|
|
|
|
|
by jstummbillig
356 days ago
|
|
I think more to the point: The authors of this research don't really understand what they did. It's similar to having no clue how something complex, like the world economy works, doing a random modification to it, and reporting that, gee, something unexplainable and bad happened and it's all really very brittle. This is simply a property of complex systems in the real world. Marginally nobody has a definitive understanding of them, and, more so, there are often are contrarian views on what the facts are. For example, consider how strange it is that people on a broad scale disagree about the effects of tariffs. The ethics that govern the pros and cons, sure. But the effects? That's simply us saying: We have no great way to prove how the system behaves when we poke it a certain way. While we are happy to debate what will happen, nobody think it strange that this is what we debate to begin with. But with LLMs it's a big deal. Of course all these things are theoretically explainable.
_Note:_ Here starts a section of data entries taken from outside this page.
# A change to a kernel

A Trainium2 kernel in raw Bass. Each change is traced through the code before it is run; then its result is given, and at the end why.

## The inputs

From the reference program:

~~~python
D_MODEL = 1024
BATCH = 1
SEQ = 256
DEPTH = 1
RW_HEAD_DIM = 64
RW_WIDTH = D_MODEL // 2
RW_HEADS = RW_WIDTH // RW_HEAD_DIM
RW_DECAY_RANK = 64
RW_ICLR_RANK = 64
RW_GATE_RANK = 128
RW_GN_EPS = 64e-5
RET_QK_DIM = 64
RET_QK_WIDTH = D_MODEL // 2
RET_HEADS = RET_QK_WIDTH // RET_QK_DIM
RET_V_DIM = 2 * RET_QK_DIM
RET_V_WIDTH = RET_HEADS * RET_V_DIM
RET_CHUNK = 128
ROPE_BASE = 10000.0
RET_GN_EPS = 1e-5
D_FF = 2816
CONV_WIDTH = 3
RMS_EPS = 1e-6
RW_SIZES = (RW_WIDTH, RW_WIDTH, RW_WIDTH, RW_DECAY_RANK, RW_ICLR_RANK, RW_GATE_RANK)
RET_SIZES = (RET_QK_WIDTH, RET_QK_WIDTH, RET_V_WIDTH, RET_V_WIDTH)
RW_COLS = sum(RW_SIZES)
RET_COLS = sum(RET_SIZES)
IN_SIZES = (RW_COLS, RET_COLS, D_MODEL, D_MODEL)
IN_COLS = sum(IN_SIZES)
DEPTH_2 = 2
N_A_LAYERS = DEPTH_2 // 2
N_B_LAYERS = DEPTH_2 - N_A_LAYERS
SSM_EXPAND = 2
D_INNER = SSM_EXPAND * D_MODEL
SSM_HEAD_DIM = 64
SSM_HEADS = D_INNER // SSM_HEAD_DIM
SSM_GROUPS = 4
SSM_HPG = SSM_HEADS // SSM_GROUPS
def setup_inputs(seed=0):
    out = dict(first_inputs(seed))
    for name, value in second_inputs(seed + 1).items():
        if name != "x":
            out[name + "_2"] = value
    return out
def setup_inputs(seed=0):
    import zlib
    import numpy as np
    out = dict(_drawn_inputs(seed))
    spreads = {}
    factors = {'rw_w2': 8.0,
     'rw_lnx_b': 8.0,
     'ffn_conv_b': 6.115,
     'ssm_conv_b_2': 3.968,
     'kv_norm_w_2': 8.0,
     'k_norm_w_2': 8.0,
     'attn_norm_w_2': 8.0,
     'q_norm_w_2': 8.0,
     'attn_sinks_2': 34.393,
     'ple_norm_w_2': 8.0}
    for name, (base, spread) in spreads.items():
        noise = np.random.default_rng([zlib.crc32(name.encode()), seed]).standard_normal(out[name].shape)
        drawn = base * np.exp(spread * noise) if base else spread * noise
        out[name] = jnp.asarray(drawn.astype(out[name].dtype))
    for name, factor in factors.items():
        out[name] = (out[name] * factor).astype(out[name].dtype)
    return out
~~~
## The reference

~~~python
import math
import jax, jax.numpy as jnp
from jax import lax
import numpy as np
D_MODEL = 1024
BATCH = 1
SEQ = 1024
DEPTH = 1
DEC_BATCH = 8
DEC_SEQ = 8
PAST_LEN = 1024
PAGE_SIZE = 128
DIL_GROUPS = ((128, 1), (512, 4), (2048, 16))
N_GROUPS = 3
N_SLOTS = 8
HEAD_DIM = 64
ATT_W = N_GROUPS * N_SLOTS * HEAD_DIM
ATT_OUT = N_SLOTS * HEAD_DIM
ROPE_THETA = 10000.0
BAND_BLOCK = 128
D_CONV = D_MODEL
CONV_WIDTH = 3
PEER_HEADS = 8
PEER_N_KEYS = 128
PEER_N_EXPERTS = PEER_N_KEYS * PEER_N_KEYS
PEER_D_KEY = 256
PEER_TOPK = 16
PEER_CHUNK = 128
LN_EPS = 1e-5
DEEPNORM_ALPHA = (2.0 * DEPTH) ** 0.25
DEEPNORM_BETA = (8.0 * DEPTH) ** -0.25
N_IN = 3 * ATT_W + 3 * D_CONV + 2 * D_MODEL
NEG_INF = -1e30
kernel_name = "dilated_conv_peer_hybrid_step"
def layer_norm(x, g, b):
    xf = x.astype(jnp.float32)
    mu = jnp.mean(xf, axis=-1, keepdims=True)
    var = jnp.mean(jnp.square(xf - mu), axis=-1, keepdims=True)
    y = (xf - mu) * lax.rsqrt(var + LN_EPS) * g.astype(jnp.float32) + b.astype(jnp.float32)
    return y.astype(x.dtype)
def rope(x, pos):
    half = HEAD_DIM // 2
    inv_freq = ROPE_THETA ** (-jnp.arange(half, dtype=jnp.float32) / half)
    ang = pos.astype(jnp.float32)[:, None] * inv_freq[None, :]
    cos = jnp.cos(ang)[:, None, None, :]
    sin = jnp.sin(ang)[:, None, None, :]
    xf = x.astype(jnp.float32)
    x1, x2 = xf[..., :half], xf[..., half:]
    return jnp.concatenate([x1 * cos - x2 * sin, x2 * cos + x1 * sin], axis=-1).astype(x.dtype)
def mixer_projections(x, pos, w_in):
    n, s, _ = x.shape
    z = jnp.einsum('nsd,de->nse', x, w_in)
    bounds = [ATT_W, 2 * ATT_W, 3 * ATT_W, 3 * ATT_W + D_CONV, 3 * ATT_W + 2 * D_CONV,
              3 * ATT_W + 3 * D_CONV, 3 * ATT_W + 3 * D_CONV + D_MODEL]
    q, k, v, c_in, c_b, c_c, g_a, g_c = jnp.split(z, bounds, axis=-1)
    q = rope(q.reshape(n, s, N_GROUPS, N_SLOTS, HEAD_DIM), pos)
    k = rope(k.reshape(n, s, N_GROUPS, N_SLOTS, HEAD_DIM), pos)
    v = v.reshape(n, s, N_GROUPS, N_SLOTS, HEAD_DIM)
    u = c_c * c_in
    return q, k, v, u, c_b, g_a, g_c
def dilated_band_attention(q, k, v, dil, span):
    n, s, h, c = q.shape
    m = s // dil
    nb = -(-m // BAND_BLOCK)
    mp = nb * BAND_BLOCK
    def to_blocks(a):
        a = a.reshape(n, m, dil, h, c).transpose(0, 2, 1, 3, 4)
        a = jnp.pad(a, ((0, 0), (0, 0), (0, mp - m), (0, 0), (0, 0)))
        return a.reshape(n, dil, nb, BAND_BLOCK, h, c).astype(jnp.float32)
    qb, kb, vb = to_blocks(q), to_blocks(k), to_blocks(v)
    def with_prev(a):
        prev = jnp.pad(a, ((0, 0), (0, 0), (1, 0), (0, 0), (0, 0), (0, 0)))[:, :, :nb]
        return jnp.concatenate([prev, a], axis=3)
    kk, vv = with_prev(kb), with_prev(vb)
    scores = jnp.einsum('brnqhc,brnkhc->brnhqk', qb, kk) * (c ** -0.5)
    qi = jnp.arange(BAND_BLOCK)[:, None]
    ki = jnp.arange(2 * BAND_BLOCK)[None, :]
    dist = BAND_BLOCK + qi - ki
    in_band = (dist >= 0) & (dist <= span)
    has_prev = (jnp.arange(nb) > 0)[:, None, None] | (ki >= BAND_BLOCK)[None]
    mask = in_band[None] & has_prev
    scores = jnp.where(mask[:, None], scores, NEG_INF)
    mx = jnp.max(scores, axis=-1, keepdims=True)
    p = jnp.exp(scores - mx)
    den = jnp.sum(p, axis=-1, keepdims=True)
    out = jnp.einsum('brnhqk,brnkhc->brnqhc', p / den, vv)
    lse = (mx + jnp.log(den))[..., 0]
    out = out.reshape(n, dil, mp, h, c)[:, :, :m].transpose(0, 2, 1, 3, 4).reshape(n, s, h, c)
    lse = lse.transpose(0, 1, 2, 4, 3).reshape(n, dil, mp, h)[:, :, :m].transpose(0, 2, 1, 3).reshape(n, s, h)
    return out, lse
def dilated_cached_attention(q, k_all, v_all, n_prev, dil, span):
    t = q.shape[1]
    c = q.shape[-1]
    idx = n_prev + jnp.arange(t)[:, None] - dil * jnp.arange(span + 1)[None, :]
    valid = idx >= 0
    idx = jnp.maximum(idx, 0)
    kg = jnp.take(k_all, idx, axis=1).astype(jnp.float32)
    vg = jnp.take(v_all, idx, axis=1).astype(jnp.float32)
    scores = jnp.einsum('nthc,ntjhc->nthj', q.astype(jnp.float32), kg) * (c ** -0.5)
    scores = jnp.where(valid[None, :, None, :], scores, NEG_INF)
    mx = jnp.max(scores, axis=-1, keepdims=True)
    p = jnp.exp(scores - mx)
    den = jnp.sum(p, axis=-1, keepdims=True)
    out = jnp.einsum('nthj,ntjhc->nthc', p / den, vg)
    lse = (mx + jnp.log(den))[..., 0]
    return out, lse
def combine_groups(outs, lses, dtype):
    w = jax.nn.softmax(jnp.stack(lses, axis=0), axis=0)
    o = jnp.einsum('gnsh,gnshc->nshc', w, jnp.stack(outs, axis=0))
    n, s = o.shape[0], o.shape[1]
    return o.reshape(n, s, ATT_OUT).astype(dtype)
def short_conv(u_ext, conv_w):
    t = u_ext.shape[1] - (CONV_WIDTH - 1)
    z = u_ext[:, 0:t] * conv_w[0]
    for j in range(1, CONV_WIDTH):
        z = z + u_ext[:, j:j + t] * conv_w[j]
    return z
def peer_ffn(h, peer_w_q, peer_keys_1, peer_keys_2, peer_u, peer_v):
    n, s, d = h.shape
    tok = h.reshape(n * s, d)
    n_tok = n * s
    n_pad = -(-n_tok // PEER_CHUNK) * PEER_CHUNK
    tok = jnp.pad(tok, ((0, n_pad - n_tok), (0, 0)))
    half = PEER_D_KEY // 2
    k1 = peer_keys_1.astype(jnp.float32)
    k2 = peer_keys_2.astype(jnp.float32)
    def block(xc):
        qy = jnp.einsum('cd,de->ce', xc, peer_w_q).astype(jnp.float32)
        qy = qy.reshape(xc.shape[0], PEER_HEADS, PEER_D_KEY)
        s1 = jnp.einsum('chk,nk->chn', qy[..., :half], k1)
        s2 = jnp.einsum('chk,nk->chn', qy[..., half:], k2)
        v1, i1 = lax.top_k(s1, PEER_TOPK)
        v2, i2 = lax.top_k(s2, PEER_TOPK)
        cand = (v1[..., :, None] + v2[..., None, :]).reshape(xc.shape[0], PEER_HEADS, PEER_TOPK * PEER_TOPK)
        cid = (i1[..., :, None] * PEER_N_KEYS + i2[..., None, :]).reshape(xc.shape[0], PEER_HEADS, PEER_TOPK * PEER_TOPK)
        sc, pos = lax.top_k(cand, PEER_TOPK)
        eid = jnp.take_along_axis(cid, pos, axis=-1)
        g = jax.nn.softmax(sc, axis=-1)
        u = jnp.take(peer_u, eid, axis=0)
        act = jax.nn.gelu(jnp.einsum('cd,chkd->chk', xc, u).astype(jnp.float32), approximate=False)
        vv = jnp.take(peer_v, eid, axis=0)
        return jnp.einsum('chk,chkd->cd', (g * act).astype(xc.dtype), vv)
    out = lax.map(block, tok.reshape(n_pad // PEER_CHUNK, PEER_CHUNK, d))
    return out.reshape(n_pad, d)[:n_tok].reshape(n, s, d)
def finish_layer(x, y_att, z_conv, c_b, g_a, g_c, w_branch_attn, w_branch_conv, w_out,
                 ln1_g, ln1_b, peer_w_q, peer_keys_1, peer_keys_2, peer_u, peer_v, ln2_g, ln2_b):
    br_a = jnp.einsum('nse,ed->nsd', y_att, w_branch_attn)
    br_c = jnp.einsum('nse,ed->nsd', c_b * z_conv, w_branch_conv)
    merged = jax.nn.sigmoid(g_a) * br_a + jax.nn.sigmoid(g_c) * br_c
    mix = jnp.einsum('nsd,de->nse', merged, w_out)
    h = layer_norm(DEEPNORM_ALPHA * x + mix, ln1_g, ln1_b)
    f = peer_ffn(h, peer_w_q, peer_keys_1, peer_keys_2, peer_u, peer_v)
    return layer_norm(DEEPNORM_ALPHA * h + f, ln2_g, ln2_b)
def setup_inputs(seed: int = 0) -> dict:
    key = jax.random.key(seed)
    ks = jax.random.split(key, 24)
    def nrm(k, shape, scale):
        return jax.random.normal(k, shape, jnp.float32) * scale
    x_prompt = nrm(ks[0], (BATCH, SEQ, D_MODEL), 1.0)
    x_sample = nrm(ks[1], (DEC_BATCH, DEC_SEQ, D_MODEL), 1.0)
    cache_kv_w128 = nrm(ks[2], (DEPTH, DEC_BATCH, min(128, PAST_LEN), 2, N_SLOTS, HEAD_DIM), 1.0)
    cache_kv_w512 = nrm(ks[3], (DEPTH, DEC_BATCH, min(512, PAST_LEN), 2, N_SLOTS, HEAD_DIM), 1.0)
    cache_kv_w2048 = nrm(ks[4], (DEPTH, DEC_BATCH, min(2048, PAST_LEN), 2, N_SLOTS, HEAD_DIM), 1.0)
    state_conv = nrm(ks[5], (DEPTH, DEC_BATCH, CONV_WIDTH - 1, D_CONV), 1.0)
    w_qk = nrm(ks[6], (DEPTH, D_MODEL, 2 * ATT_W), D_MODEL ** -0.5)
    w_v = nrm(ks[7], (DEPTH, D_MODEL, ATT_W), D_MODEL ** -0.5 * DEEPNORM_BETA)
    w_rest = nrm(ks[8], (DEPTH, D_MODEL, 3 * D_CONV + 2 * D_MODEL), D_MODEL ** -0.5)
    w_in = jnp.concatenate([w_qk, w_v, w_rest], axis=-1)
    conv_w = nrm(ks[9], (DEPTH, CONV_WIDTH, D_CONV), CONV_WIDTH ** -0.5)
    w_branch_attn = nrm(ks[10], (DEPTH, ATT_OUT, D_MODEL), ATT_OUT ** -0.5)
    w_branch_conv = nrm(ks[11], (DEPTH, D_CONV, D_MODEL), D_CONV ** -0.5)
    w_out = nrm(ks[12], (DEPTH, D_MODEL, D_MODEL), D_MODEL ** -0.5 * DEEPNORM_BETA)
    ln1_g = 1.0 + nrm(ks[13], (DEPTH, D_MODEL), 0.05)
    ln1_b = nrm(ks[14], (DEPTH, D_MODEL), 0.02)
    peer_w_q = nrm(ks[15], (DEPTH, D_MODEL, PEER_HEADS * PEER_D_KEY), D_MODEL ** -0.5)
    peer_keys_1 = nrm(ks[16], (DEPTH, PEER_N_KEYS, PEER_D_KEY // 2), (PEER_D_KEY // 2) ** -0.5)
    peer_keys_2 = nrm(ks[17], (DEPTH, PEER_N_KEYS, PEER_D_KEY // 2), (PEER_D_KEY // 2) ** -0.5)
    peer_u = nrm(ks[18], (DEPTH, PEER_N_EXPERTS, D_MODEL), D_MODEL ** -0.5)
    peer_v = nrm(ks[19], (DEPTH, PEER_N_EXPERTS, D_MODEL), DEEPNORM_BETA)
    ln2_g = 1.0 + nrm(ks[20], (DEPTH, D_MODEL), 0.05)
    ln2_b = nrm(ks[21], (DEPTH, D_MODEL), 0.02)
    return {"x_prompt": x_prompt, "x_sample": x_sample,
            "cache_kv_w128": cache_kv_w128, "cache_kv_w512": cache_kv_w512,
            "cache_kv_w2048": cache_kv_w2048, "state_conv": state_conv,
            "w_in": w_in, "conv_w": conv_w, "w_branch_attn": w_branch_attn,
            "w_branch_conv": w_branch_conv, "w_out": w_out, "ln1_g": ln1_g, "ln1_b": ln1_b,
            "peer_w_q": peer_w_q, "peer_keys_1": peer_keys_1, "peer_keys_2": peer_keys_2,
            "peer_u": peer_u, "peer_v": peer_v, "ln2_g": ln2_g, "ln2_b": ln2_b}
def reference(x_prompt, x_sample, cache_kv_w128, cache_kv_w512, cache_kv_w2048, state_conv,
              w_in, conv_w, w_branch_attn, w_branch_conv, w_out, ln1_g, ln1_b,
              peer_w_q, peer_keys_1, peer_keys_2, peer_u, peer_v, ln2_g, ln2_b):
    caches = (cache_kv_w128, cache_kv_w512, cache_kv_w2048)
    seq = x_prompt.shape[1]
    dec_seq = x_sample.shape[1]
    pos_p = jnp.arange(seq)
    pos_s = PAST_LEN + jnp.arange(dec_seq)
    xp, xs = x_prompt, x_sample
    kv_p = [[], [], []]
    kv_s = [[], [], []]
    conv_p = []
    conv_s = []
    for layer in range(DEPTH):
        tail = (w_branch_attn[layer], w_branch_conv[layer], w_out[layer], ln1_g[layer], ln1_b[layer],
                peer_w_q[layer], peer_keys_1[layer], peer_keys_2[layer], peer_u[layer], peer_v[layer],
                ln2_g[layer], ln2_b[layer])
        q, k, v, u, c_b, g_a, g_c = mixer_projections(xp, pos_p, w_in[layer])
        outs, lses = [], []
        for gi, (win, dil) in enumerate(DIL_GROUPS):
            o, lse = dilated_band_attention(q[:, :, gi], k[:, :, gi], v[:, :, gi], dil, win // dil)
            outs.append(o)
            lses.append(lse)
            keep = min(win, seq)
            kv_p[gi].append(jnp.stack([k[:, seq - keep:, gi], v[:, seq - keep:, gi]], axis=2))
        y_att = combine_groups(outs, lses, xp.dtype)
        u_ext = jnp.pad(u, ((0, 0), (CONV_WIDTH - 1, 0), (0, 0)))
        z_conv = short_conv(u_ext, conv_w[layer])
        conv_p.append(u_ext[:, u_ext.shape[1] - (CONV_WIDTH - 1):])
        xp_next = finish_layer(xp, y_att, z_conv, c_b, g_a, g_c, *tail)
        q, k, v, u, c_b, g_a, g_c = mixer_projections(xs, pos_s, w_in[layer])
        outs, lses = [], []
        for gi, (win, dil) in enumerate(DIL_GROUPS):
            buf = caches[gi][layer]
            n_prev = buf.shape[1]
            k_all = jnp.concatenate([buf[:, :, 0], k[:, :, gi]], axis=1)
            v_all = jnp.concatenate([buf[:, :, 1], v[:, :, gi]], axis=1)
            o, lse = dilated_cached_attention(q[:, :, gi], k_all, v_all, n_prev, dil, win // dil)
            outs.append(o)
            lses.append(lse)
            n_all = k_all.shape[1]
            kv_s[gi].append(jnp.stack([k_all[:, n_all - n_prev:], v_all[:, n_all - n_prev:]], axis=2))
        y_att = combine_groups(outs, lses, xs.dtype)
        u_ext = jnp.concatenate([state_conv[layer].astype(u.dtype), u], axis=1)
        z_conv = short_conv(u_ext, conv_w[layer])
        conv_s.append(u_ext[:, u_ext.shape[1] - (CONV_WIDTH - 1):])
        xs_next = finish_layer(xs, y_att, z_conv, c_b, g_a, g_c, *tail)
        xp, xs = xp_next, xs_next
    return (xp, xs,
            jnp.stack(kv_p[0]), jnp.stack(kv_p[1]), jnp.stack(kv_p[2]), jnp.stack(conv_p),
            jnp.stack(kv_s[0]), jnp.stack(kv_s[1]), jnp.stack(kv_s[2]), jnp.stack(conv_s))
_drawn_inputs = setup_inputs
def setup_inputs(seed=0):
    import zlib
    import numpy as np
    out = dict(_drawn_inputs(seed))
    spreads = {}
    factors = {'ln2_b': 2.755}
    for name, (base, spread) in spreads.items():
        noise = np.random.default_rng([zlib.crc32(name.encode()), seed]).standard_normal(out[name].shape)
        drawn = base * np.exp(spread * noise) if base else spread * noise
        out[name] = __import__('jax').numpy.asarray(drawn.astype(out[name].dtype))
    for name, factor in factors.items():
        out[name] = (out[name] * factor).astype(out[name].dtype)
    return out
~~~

I would argue, LLMs have a more realistic shot of being explained than any system of comparable consequence in the real world. It's all software and modification and observation form a (relatively) tight cycle. Things can be tested without people suffering. That's pretty cool. |
|
The entire point of the AI alignment problem is that we cannot afford alignment to be brittle. Either we make it incredibly, unbelievably robust, or we risk a future light cone with no value.